The national study coordinated at The University of
Texas Health Science Center at San Antonio Study included 281 patients
at 47 centers.
CAP is diagnosed in 5.6 million adults annually in
the U.S., and is 60 percent more likely to occur in the elderly than in
the general population. Among those age 85 or older, at least 1 in 20
have to be hospitalized.
Research has shown that the appropriate and timely
administration of antibiotics to elderly CAP patients may lead to
decreased mortality and faster hospital discharge.
The Community-Acquired Pneumonia Recovery in the
Elderly (CAPRIE) study, led by Antonio Anzueto, M.D., professor of
medicine at the Health Science Center, is reported in the current issue
of Clinical Infectious Diseases.
"The CAPRIE study is very unique in that it was
conducted only in patients 65 and older, such as the median age was 78,"
Dr. Anzueto said. "Community-acquired pneumonia is a common infectious
disease process in the elderly. Pneumonia has been identified as the
leading infectious disease associated with the higher mortality (death)

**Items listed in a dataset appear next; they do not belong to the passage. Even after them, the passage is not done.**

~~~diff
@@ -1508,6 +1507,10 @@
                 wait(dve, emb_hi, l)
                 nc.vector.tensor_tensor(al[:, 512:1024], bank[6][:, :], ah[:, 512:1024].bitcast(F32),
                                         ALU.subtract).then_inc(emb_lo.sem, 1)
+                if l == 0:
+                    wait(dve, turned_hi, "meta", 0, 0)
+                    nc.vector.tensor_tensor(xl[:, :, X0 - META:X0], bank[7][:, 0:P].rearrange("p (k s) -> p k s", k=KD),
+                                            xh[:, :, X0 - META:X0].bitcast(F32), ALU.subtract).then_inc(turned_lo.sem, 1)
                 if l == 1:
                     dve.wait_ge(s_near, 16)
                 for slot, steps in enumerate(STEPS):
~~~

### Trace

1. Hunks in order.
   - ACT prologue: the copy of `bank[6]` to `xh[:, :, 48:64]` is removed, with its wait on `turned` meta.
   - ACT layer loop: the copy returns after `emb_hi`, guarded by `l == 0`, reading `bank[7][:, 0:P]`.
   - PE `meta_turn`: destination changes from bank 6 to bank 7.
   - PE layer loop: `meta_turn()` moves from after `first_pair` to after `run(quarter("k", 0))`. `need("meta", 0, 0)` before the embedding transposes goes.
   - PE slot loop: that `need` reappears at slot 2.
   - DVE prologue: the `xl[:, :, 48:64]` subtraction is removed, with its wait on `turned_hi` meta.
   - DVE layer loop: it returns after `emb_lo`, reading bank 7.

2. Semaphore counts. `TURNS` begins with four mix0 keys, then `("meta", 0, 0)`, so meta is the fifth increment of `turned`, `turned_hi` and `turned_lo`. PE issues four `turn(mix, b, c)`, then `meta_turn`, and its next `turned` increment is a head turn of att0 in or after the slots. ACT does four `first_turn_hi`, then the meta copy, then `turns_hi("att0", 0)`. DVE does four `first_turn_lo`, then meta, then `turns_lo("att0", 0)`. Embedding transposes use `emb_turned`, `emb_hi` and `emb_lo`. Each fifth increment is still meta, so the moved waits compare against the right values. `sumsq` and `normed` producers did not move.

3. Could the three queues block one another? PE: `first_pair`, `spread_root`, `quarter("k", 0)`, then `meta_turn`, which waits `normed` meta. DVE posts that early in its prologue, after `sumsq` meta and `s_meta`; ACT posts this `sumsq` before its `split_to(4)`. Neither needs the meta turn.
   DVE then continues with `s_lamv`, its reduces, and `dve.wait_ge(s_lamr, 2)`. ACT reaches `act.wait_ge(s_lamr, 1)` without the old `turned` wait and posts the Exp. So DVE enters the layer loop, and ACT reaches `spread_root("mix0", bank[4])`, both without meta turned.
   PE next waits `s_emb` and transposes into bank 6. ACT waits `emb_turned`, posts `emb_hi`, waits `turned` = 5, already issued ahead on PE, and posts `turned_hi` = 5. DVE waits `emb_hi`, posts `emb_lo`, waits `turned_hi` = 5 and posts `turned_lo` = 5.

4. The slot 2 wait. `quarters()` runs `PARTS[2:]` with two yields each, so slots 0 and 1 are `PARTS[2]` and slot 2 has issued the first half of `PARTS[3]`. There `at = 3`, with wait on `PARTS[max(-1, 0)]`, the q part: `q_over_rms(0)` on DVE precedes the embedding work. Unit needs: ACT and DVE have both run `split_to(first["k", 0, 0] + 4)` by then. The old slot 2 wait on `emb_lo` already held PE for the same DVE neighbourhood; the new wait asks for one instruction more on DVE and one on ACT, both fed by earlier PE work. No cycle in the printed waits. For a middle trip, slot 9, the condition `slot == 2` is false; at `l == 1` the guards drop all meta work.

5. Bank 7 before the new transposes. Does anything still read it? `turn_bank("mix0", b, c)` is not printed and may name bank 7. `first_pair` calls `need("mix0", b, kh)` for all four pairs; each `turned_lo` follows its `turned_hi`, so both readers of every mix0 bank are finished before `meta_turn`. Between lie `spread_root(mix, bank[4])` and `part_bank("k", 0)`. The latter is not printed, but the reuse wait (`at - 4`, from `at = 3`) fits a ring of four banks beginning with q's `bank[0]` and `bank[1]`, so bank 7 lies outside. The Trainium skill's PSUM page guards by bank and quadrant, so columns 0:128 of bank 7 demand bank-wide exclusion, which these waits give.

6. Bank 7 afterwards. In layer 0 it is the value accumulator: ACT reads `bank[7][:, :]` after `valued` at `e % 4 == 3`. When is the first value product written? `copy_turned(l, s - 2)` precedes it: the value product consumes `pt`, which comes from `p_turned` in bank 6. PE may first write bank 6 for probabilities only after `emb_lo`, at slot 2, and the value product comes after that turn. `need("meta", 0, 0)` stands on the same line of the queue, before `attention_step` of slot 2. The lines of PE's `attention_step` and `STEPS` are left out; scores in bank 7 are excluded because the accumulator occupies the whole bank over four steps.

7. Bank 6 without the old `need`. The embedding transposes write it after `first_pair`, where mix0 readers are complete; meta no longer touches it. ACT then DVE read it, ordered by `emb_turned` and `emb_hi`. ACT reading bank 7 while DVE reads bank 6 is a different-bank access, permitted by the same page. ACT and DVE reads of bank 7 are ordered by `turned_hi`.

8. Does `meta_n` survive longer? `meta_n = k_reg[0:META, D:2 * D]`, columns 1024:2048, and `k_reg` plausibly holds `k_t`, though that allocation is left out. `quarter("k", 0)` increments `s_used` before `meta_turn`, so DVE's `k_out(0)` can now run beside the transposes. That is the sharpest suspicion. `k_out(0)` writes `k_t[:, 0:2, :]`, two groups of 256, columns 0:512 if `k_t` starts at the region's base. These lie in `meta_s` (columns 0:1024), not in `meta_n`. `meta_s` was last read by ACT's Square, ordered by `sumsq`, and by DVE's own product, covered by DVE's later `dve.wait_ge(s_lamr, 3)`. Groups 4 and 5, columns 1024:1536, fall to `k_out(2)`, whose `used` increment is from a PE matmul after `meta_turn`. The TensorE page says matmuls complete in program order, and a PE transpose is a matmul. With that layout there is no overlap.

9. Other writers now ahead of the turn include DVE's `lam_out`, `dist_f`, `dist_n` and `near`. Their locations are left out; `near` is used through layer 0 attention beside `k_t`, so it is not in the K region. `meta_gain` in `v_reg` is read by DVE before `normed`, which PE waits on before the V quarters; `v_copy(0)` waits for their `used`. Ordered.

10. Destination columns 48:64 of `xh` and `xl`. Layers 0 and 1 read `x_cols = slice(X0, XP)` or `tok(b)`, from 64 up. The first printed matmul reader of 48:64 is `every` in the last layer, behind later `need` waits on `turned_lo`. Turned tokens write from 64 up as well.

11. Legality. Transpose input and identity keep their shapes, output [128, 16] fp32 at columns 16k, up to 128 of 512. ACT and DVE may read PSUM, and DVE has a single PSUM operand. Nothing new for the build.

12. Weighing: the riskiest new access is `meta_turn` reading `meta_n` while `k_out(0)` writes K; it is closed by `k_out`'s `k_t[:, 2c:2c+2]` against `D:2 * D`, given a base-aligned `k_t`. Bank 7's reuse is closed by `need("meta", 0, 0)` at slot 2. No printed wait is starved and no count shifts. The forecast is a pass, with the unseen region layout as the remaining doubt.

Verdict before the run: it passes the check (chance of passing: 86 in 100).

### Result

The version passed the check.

in this age group. This is also the first time the two leading
antibiotics for CAP have been compared in a well-controlled clinical
trial."
"At the end of the day, another important question
was safety," Dr. Anzueto said. "This study involved very sophisticated
assessment of cardiac safety. We found both treatments to be safe." San
Antonio patients were treated at the South Texas Veterans Health Care
System.
Moxifloxacin HCI's greater efficacy earlier in
hospital stays should lead to less occurrence of incapacitating
long-term effects, Dr. Anzueto said.
There was no significant difference between the two
treatments with regard to cardiac safety, the primary endpoint of the
study, or clinical cure rates 5 to 21 days after the end of treatment,
the primary efficacy endpoint.
Additional analyses examined cure rates across CAP
severity and age subgroups, including mild to moderate CAP, severe CAP,
CAP in patients 65-74 years of age, and CAP in patients 75 years of age
or older. Patients treated with Avelox achieved a cure rate of 90
percent or greater in all CAP severity and age subgroups. The rates of
investigator-reported drug-related adverse events in the study were
similar for both treatment regimens.
Moxifloxacin HCI and levofloxacin are in a group of
antibiotics known as fluoroquinolones.
The cost of treating CAP patients is estimated at
$10 billion per year, with 92 percent of those costs spent on
hospitalized care.
The results of this clinical study are published in
the current issue of Clinical Infectious Diseases.